Sunrise was accredited by the Joint Commission on Accreditation of Hospitals (JCAH) which institutes national standards to which all hospitals seeking accreditation must conform. Wickliffe, 101 Nev. at 548, 706 P.2d at 1387. According to Ms. Sandler's testimony, the national standard of nursing care in 1978 required that a nurse observe a postoperative patient and take the patient's vital signs every fifteen minutes for the first hour the patient is back on the surgical floor.
Ms. Sandler noted that exhibit 2B (Sunrise's rolodex cards containing postoperative care procedures) represented an adequate standard of postoperative care. However, she observed that since a nurse's aide monitored Angela Wickliffe's vital signs only once during her first hour after leaving the recovery room, the nurses involved failed to meet that standard.
Thus, the evidence indicated that Sunrise's procedures for postoperative care conformed to the national standard, but the hospital's personnel did not perform consistently with that standard. Therefore, Wickliffe was entitled to a jury instruction stating that the jurors could consider whether or not Sunrise conformed to its own standards. Accordingly, the district court erred by refusing to give instruction 13B.
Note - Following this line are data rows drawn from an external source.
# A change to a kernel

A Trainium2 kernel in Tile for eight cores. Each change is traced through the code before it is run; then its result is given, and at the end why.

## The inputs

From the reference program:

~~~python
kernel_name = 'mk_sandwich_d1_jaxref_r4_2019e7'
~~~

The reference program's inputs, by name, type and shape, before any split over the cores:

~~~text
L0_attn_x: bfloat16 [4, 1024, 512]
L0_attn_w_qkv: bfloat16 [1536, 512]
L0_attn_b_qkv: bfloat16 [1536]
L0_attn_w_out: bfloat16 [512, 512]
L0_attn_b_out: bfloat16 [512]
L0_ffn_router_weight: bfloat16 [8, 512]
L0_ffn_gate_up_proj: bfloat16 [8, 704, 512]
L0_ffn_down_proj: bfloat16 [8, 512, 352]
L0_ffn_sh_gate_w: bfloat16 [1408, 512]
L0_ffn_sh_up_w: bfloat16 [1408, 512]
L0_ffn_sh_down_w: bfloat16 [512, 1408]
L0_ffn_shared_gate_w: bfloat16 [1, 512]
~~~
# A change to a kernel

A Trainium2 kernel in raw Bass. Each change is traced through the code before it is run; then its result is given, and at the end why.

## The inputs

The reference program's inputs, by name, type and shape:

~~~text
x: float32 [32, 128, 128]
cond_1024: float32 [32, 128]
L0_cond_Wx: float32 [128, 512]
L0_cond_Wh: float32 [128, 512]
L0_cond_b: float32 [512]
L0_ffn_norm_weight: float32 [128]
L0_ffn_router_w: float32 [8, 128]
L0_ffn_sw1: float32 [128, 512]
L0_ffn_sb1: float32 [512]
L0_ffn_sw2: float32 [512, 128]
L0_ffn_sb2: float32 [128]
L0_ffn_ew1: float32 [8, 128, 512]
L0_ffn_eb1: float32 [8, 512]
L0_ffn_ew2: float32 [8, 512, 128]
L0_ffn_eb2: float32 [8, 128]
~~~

In Wickliffe I, we noted that "[i]t is no longer justifiable, if indeed it ever was, to limit a hospital's liability to that degree of care which is customarily practiced in its own community." Wickliffe, 101 Nev. at 548, 706 P.2d at 1388 (quoting Dickinson v. Maillard, 175 N.W.2d 588, 596 (Iowa 1970)). Today, Nevada hospitals must conform to a nationwide standard: that degree of skill and care expected of a reasonably competent hospital in the same or similar circumstances. Id., 706 P.2d at 1388.
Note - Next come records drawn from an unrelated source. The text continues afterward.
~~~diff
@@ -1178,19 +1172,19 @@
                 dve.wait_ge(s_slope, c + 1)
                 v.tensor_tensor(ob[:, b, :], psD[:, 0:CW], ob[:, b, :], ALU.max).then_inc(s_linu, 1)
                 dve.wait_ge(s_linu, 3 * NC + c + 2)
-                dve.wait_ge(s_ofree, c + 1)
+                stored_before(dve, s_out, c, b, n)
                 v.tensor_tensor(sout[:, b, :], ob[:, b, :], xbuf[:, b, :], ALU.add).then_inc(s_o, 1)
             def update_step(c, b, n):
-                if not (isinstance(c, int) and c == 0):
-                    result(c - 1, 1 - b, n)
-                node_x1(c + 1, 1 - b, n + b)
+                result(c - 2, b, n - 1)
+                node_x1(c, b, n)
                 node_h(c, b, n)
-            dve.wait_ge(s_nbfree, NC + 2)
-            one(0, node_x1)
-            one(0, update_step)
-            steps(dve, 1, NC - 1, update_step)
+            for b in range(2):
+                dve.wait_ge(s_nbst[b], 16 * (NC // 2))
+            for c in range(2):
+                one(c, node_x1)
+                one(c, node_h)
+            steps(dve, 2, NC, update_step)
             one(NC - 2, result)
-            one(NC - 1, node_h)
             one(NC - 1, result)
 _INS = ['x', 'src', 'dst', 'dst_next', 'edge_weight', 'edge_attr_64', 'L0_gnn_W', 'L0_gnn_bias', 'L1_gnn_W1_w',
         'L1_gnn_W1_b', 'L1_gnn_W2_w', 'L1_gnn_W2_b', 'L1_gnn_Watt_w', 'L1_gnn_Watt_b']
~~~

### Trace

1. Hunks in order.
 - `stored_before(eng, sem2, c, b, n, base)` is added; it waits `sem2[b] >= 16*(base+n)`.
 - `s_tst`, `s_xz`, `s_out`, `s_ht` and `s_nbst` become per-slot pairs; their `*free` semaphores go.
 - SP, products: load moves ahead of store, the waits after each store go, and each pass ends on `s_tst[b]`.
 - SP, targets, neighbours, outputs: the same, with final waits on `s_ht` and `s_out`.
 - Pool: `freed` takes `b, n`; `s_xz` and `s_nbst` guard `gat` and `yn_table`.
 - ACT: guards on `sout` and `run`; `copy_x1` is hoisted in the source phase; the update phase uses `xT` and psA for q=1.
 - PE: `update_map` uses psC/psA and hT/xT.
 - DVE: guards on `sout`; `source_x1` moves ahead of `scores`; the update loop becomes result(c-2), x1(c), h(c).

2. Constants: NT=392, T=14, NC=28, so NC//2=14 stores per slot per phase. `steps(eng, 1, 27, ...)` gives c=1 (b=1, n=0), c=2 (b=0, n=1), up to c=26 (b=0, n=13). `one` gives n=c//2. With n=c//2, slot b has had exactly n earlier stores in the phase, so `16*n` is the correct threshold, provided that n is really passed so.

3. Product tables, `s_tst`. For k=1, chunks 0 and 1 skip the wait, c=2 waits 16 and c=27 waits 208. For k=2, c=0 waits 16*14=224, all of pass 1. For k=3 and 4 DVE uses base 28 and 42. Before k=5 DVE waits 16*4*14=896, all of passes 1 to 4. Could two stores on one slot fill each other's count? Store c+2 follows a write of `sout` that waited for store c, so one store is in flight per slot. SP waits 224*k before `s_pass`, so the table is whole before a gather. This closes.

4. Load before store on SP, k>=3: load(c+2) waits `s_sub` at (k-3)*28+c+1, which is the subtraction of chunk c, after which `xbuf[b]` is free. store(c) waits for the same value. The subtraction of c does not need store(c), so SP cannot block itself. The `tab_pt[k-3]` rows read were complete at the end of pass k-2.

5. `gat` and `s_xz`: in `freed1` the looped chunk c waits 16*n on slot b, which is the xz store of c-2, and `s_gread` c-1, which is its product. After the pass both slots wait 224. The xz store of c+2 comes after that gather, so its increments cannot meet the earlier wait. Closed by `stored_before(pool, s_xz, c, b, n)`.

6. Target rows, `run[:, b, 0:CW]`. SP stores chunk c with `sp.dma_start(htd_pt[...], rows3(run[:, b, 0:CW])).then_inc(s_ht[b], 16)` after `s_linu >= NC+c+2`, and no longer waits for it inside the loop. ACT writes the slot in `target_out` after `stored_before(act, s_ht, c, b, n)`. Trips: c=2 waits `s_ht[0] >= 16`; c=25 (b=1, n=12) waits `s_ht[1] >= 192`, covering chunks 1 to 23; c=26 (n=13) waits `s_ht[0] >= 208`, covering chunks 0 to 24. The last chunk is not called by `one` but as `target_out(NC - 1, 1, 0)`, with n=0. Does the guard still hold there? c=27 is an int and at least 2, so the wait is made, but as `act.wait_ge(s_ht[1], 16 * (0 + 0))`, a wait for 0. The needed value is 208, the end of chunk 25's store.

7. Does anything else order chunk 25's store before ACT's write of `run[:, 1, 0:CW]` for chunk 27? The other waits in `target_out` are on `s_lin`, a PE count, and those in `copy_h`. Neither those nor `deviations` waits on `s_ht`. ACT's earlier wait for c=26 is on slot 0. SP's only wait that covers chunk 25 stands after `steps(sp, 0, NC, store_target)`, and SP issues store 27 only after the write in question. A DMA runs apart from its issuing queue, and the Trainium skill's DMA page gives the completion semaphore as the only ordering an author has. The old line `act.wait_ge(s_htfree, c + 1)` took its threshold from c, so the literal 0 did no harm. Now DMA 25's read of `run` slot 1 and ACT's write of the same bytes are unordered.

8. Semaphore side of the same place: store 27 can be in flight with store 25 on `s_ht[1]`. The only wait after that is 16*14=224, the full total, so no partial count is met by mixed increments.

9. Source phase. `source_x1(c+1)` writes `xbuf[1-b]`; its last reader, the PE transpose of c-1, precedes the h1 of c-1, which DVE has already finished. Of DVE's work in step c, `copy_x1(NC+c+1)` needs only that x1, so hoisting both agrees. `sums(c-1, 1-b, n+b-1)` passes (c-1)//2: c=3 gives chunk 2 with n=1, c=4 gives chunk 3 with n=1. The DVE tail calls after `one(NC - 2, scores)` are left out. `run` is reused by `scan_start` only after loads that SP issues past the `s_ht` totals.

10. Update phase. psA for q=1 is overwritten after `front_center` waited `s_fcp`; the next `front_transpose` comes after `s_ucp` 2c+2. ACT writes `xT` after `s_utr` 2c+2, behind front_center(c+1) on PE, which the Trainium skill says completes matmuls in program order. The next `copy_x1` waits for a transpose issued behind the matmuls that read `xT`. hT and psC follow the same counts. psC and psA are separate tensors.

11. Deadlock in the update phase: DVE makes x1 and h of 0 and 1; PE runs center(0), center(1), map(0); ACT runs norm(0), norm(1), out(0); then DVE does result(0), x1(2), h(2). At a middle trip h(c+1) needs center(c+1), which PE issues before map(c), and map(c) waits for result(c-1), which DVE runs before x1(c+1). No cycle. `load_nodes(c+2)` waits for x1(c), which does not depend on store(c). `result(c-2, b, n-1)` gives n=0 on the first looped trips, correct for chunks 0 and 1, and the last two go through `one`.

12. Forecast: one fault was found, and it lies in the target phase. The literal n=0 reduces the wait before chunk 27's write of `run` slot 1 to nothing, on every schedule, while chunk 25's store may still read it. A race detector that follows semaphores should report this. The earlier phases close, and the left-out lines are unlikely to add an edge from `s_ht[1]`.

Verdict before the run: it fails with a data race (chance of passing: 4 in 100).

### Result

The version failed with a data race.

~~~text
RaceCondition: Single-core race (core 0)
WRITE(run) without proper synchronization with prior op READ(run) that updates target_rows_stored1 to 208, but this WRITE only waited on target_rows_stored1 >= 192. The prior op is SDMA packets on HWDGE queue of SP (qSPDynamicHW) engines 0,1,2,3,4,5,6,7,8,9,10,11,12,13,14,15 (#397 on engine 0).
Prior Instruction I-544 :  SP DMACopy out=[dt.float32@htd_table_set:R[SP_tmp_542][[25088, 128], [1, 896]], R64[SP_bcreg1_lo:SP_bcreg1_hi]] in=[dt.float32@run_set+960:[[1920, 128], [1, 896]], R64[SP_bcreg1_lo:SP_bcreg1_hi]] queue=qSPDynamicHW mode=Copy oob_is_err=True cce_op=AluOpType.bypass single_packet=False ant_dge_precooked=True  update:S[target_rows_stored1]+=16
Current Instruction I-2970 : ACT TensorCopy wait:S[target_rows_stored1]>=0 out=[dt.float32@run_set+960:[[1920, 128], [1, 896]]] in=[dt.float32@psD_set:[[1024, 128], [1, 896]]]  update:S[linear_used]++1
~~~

Nevertheless, upon remand, Sunrise called nurse Doris Ravish to provide expert testimony on its behalf. During direct examination, Ms. Ravish testified that standards of nursing care differ from community to community. Wickliffe argues that because Ms. Ravish's testimony contradicts the law of Wickliffe I, the district court erred by allowing her testimony.
We disagree. In Wickliffe I, we did not intend to suggest that the quality of hospital and nursing care available to the public will never differ from one community to the next. Rather, we explained that we will hold hospitals liable, not to their local community standard of care, but to the standard of care available in a competent hospital operating under similar circumstances. We recognize that the circumstances under which our hospitals function may vary significantly. Therefore, Ms. Ravish's testimony did not contradict the law of Wickliffe I.
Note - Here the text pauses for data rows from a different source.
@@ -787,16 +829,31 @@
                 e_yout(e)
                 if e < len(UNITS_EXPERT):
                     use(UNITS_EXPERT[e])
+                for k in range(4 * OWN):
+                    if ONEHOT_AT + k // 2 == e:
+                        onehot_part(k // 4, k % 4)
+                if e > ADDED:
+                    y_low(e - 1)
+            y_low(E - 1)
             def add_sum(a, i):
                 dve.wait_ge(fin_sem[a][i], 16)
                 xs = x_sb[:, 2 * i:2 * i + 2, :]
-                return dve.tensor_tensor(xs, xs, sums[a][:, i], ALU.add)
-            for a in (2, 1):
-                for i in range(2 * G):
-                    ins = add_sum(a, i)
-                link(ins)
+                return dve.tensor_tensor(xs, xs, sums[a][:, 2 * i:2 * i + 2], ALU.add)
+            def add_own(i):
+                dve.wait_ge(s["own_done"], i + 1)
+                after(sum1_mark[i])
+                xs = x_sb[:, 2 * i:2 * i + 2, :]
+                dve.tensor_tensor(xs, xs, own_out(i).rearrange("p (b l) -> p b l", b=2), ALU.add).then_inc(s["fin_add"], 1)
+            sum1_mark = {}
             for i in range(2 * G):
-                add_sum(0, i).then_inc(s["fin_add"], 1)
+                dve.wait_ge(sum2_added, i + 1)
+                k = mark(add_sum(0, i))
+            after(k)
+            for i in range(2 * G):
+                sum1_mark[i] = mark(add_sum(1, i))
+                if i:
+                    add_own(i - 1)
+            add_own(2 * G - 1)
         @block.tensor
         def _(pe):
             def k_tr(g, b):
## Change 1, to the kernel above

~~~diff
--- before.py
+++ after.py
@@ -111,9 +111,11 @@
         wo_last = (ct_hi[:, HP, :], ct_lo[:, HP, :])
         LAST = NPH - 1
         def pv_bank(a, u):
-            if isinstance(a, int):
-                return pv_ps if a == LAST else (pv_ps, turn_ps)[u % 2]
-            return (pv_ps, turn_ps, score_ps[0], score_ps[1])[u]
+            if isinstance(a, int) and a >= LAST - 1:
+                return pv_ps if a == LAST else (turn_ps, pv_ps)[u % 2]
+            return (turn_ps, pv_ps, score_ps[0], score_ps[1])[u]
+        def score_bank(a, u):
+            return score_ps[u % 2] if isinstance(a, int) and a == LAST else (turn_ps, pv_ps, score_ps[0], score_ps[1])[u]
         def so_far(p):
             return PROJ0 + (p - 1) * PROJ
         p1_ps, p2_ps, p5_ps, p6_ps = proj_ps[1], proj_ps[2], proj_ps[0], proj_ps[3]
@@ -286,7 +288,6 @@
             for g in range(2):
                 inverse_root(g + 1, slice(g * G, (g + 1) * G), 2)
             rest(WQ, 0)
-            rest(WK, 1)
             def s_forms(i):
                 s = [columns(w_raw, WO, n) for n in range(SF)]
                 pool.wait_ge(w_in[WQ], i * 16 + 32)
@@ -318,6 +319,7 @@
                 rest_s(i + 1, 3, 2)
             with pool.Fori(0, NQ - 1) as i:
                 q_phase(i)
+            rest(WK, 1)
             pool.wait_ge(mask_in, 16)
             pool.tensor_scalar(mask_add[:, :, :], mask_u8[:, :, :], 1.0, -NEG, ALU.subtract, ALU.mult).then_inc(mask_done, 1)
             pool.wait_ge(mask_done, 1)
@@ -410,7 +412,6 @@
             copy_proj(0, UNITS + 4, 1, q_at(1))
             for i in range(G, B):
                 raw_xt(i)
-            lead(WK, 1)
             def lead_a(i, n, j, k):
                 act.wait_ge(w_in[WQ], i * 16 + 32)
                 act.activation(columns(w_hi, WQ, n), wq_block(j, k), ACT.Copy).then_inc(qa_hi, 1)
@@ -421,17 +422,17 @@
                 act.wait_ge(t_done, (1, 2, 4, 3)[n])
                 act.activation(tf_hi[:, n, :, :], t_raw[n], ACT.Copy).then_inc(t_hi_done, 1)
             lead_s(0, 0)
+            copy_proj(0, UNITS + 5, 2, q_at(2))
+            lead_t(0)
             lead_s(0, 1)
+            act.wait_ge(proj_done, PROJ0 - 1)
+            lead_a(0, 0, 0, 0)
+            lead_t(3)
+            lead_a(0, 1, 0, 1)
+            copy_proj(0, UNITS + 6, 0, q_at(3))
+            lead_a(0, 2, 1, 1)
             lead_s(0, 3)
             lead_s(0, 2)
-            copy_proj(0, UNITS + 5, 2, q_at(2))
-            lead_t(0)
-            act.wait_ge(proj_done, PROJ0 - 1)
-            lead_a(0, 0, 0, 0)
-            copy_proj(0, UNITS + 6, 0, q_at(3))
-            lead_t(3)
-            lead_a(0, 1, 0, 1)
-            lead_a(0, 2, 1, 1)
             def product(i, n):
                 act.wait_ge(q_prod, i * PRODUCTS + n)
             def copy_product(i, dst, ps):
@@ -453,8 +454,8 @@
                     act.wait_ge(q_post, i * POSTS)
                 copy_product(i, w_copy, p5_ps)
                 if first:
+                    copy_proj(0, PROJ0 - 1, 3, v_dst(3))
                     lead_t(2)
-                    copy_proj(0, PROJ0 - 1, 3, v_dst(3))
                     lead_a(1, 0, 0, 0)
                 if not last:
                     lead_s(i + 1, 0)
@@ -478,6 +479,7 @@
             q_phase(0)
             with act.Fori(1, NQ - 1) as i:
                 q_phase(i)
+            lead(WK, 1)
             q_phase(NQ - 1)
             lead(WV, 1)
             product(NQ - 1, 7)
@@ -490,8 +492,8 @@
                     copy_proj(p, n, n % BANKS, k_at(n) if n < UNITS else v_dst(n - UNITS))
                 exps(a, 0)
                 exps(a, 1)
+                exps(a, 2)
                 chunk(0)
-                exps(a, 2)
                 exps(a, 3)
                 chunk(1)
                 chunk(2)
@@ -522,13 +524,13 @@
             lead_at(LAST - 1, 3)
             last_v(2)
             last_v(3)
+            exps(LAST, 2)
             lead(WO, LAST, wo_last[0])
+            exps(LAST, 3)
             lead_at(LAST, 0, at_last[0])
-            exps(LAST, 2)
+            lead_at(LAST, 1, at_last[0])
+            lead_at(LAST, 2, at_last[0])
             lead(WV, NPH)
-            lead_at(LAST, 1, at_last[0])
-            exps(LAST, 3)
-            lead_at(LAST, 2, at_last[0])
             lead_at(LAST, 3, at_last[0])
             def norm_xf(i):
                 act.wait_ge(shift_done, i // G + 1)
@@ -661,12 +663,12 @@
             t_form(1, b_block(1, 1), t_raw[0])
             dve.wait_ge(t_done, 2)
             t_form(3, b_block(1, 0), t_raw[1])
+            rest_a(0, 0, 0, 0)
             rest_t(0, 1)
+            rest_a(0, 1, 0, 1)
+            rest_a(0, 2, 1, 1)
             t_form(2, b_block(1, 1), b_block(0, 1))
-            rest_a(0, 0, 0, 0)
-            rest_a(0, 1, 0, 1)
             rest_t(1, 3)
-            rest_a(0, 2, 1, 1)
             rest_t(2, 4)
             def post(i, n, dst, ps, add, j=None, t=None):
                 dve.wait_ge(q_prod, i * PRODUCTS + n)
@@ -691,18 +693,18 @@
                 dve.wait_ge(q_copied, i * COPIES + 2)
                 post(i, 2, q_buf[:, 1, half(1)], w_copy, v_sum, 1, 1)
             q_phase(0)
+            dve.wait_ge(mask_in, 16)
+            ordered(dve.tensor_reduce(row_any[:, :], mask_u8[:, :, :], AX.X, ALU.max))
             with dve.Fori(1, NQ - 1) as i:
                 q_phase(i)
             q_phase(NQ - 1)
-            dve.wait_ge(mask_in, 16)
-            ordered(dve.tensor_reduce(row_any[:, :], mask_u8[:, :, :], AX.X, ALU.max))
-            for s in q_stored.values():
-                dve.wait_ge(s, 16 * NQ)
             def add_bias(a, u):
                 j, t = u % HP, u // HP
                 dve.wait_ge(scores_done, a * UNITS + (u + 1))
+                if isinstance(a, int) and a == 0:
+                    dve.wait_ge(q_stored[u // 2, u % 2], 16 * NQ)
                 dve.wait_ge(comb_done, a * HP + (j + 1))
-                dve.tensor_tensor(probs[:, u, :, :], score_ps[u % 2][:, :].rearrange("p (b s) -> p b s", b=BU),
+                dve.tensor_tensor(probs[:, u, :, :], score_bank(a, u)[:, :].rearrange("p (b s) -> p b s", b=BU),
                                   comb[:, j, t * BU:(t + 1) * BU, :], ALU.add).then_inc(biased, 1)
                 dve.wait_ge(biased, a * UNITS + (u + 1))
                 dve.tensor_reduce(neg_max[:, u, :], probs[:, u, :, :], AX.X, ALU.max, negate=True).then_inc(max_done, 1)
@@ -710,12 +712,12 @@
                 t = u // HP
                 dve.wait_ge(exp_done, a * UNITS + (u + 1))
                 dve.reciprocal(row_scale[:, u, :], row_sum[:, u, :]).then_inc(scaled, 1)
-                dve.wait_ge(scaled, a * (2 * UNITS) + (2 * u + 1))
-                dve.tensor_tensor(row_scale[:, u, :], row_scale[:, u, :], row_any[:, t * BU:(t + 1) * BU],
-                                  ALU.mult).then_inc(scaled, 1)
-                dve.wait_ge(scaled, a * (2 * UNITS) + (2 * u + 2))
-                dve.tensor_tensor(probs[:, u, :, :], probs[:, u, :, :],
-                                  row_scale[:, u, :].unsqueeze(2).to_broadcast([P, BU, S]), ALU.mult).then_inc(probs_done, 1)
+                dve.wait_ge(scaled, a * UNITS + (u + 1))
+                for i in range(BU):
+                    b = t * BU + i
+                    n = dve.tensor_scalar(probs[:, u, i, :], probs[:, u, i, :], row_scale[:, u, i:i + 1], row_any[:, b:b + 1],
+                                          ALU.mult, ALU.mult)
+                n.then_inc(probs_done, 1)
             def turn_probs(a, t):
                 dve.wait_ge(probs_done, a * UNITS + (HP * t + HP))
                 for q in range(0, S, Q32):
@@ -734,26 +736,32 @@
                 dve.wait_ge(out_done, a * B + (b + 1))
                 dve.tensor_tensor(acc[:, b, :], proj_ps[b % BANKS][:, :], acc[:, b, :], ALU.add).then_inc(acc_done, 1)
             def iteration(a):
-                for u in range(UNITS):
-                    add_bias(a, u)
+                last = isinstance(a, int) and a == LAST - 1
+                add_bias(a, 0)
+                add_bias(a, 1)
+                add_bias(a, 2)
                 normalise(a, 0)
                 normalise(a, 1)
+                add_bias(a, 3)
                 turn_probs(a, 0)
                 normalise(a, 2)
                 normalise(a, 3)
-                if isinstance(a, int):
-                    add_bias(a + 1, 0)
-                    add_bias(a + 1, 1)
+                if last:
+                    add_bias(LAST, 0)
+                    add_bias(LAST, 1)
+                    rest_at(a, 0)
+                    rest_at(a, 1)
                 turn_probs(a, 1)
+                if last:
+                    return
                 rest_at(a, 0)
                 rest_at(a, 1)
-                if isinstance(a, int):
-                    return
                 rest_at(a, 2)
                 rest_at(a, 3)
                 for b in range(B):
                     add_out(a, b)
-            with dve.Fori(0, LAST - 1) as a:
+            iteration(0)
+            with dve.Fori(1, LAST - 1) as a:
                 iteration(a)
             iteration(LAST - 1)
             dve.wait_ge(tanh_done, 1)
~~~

We note that the district court attempted to resolve possible confusion as to the applicable standard of care via its jury instructions. The trial judge informed the jury that hospitals must employ that degree of skill and care expected of a reasonably competent hospital in the same or similar circumstances. He emphasized that every hospital's level of care must conform to this national standard. Moreover, the district court instructed the jury that nurses must exercise that degree of skill and care possessed by ordinarily careful and skillful nurses at the same time and under similar circumstances. These instructions corresponded to the standards defined in Wickliffe I. Wickliffe, 101 Nev. at 548, 706 P.2d at 1388. Upon remand, we direct the district court to give these same instructions to the jury.
Finally, Wickliffe argues that "whether consciously or unconsciously," the trial court judge undermined plaintiff's case and cannot fairly deal with the matters involved. Therefore, she argues that we should remand the case to a different court for any further proceedings. We agree, and direct that on remand, the case shall be assigned to a different district court judge. Nev. Const. art. 6, § 19(1).
In light of our disposition, we need not reach appellant's remaining contentions. Accordingly, we reverse the district court's judgment and remand the case for a new trial.
THE HONORABLE E.M. GUNDERSON, Chief Justice, did not participate in the decision of this appeal.